Extracted records:
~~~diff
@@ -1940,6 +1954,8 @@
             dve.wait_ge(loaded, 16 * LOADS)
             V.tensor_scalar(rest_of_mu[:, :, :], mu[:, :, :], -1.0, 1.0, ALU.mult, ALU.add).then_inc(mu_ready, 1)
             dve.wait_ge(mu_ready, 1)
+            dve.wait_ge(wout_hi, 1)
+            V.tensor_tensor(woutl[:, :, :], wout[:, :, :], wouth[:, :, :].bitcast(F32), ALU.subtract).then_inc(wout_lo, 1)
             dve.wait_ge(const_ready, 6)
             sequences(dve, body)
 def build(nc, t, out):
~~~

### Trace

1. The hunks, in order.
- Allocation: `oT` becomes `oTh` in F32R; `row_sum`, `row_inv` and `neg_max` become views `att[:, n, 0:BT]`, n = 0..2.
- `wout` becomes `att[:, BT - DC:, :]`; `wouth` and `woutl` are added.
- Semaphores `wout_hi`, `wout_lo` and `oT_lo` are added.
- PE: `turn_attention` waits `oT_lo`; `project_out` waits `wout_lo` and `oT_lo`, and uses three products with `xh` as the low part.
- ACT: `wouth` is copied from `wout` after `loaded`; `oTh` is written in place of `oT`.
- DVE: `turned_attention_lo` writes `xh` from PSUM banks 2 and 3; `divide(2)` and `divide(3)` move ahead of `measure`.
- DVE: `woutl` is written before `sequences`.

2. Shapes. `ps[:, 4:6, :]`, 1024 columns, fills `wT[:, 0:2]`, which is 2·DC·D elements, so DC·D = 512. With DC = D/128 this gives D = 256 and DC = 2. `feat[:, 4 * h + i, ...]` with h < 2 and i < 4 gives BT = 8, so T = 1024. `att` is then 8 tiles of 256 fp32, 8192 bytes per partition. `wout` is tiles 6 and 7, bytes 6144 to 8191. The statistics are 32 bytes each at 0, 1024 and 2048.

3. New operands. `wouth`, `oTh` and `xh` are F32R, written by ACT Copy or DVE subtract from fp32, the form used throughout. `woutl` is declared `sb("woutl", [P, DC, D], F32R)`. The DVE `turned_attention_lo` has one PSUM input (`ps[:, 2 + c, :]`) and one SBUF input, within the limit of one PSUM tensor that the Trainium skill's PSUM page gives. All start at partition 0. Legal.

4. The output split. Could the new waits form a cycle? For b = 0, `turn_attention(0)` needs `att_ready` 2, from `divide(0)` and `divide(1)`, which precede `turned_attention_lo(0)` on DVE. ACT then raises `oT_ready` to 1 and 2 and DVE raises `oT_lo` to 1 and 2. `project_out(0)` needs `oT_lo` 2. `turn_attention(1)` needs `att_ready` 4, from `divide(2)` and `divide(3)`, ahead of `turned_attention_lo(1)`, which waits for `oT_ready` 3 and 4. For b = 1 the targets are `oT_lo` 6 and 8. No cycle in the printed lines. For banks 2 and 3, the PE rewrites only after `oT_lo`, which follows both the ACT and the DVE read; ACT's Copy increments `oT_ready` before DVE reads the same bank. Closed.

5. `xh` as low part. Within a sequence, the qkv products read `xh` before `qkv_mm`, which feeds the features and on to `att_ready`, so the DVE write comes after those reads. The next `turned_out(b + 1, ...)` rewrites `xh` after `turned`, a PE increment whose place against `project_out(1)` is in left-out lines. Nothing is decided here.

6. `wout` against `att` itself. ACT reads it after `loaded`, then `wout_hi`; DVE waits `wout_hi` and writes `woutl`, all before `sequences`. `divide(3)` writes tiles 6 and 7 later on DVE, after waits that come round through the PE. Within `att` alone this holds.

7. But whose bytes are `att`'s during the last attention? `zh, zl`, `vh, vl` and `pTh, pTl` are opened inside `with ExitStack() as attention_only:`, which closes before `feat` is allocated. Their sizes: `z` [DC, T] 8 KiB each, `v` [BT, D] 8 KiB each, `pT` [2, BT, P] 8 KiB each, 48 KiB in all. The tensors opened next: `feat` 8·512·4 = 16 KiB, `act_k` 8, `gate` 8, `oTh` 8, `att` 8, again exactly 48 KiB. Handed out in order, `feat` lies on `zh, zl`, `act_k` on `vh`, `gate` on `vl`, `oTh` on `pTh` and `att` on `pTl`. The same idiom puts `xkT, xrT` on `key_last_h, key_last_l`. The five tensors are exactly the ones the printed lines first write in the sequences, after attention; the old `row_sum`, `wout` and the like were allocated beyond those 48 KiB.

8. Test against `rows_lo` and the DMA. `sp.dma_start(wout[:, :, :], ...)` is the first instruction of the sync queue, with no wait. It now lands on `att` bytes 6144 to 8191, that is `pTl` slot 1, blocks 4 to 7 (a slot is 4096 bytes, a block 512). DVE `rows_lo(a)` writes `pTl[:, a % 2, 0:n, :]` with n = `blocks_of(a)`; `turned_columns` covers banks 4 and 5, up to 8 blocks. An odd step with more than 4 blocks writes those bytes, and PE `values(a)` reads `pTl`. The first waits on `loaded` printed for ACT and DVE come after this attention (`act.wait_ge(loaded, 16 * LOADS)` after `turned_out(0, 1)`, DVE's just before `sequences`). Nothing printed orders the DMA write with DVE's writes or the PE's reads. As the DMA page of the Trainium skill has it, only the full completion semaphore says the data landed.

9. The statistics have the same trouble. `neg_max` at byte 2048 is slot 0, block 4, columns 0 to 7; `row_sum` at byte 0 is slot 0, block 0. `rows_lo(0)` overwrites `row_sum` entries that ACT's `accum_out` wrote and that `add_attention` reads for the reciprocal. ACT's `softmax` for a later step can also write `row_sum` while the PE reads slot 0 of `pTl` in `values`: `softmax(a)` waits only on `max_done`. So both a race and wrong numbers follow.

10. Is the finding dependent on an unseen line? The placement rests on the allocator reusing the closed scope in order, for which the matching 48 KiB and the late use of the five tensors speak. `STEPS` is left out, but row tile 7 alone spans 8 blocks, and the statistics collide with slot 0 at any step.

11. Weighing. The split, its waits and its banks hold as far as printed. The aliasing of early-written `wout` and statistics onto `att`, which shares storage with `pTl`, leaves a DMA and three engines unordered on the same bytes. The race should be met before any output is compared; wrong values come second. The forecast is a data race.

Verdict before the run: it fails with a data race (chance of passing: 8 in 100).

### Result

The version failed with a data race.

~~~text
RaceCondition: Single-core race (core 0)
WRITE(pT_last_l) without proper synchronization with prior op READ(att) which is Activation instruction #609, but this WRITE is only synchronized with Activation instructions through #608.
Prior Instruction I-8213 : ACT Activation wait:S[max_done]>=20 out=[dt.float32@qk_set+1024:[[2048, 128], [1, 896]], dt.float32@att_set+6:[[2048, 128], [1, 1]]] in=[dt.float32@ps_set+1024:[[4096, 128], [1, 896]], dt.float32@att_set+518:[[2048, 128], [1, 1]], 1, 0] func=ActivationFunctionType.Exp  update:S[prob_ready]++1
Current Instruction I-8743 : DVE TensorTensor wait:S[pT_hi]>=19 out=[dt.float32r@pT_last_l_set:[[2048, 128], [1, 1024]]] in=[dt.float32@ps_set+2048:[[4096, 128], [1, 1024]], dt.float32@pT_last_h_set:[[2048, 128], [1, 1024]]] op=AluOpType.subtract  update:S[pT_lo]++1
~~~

▸ **Instructions to follow**
Nothing in the records may be left out; copy them all exactly.

▸ **Response for this exercise**
~~~diff
@@ -1940,6 +1954,8 @@
             dve.wait_ge(loaded, 16 * LOADS)
             V.tensor_scalar(rest_of_mu[:, :, :], mu[:, :, :], -1.0, 1.0, ALU.mult, ALU.add).then_inc(mu_ready, 1)
             dve.wait_ge(mu_ready, 1)
+            dve.wait_ge(wout_hi, 1)
+            V.tensor_tensor(woutl[:, :, :], wout[:, :, :], wouth[:, :, :].bitcast(F32), ALU.subtract).then_inc(wout_lo, 1)
             dve.wait_ge(const_ready, 6)
             sequences(dve, body)
 def build(nc, t, out):
~~~

### Trace

1. The hunks, in order.
- Allocation: `oT` becomes `oTh` in F32R; `row_sum`, `row_inv` and `neg_max` become views `att[:, n, 0:BT]`, n = 0..2.
- `wout` becomes `att[:, BT - DC:, :]`; `wouth` and `woutl` are added.
- Semaphores `wout_hi`, `wout_lo` and `oT_lo` are added.
- PE: `turn_attention` waits `oT_lo`; `project_out` waits `wout_lo` and `oT_lo`, and uses three products with `xh` as the low part.
- ACT: `wouth` is copied from `wout` after `loaded`; `oTh` is written in place of `oT`.
- DVE: `turned_attention_lo` writes `xh` from PSUM banks 2 and 3; `divide(2)` and `divide(3)` move ahead of `measure`.
- DVE: `woutl` is written before `sequences`.

2. Shapes. `ps[:, 4:6, :]`, 1024 columns, fills `wT[:, 0:2]`, which is 2·DC·D elements, so DC·D = 512. With DC = D/128 this gives D = 256 and DC = 2. `feat[:, 4 * h + i, ...]` with h < 2 and i < 4 gives BT = 8, so T = 1024. `att` is then 8 tiles of 256 fp32, 8192 bytes per partition. `wout` is tiles 6 and 7, bytes 6144 to 8191. The statistics are 32 bytes each at 0, 1024 and 2048.

3. New operands. `wouth`, `oTh` and `xh` are F32R, written by ACT Copy or DVE subtract from fp32, the form used throughout. `woutl` is declared `sb("woutl", [P, DC, D], F32R)`. The DVE `turned_attention_lo` has one PSUM input (`ps[:, 2 + c, :]`) and one SBUF input, within the limit of one PSUM tensor that the Trainium skill's PSUM page gives. All start at partition 0. Legal.

4. The output split. Could the new waits form a cycle? For b = 0, `turn_attention(0)` needs `att_ready` 2, from `divide(0)` and `divide(1)`, which precede `turned_attention_lo(0)` on DVE. ACT then raises `oT_ready` to 1 and 2 and DVE raises `oT_lo` to 1 and 2. `project_out(0)` needs `oT_lo` 2. `turn_attention(1)` needs `att_ready` 4, from `divide(2)` and `divide(3)`, ahead of `turned_attention_lo(1)`, which waits for `oT_ready` 3 and 4. For b = 1 the targets are `oT_lo` 6 and 8. No cycle in the printed lines. For banks 2 and 3, the PE rewrites only after `oT_lo`, which follows both the ACT and the DVE read; ACT's Copy increments `oT_ready` before DVE reads the same bank. Closed.

5. `xh` as low part. Within a sequence, the qkv products read `xh` before `qkv_mm`, which feeds the features and on to `att_ready`, so the DVE write comes after those reads. The next `turned_out(b + 1, ...)` rewrites `xh` after `turned`, a PE increment whose place against `project_out(1)` is in left-out lines. Nothing is decided here.

6. `wout` against `att` itself. ACT reads it after `loaded`, then `wout_hi`; DVE waits `wout_hi` and writes `woutl`, all before `sequences`. `divide(3)` writes tiles 6 and 7 later on DVE, after waits that come round through the PE. Within `att` alone this holds.

7. But whose bytes are `att`'s during the last attention? `zh, zl`, `vh, vl` and `pTh, pTl` are opened inside `with ExitStack() as attention_only:`, which closes before `feat` is allocated. Their sizes: `z` [DC, T] 8 KiB each, `v` [BT, D] 8 KiB each, `pT` [2, BT, P] 8 KiB each, 48 KiB in all. The tensors opened next: `feat` 8·512·4 = 16 KiB, `act_k` 8, `gate` 8, `oTh` 8, `att` 8, again exactly 48 KiB. Handed out in order, `feat` lies on `zh, zl`, `act_k` on `vh`, `gate` on `vl`, `oTh` on `pTh` and `att` on `pTl`. The same idiom puts `xkT, xrT` on `key_last_h, key_last_l`. The five tensors are exactly the ones the printed lines first write in the sequences, after attention; the old `row_sum`, `wout` and the like were allocated beyond those 48 KiB.

8. Test against `rows_lo` and the DMA. `sp.dma_start(wout[:, :, :], ...)` is the first instruction of the sync queue, with no wait. It now lands on `att` bytes 6144 to 8191, that is `pTl` slot 1, blocks 4 to 7 (a slot is 4096 bytes, a block 512). DVE `rows_lo(a)` writes `pTl[:, a % 2, 0:n, :]` with n = `blocks_of(a)`; `turned_columns` covers banks 4 and 5, up to 8 blocks. An odd step with more than 4 blocks writes those bytes, and PE `values(a)` reads `pTl`. The first waits on `loaded` printed for ACT and DVE come after this attention (`act.wait_ge(loaded, 16 * LOADS)` after `turned_out(0, 1)`, DVE's just before `sequences`). Nothing printed orders the DMA write with DVE's writes or the PE's reads. As the DMA page of the Trainium skill has it, only the full completion semaphore says the data landed.

9. The statistics have the same trouble. `neg_max` at byte 2048 is slot 0, block 4, columns 0 to 7; `row_sum` at byte 0 is slot 0, block 0. `rows_lo(0)` overwrites `row_sum` entries that ACT's `accum_out` wrote and that `add_attention` reads for the reciprocal. ACT's `softmax` for a later step can also write `row_sum` while the PE reads slot 0 of `pTl` in `values`: `softmax(a)` waits only on `max_done`. So both a race and wrong numbers follow.

10. Is the finding dependent on an unseen line? The placement rests on the allocator reusing the closed scope in order, for which the matching 48 KiB and the late use of the five tensors speak. `STEPS` is left out, but row tile 7 alone spans 8 blocks, and the statistics collide with slot 0 at any step.

11. Weighing. The split, its waits and its banks hold as far as printed. The aliasing of early-written `wout` and statistics onto `att`, which shares storage with `pTl`, leaves a DMA and three engines unordered on the same bytes. The race should be met before any output is compared; wrong values come second. The forecast is a data race.

Verdict before the run: it fails with a data race (chance of passing: 8 in 100).

### Result

The version failed with a data race.

~~~text
RaceCondition: Single-core race (core 0)
WRITE(pT_last_l) without proper synchronization with prior op READ(att) which is Activation instruction #609, but this WRITE is only synchronized with Activation instructions through #608.
Prior Instruction I-8213 : ACT Activation wait:S[max_done]>=20 out=[dt.float32@qk_set+1024:[[2048, 128], [1, 896]], dt.float32@att_set+6:[[2048, 128], [1, 1]]] in=[dt.float32@ps_set+1024:[[4096, 128], [1, 896]], dt.float32@att_set+518:[[2048, 128], [1, 1]], 1, 0] func=ActivationFunctionType.Exp  update:S[prob_ready]++1
Current Instruction I-8743 : DVE TensorTensor wait:S[pT_hi]>=19 out=[dt.float32r@pT_last_l_set:[[2048, 128], [1, 1024]]] in=[dt.float32@ps_set+2048:[[4096, 128], [1, 1024]], dt.float32@pT_last_h_set:[[2048, 128], [1, 1024]]] op=AluOpType.subtract  update:S[pT_lo]++1
~~~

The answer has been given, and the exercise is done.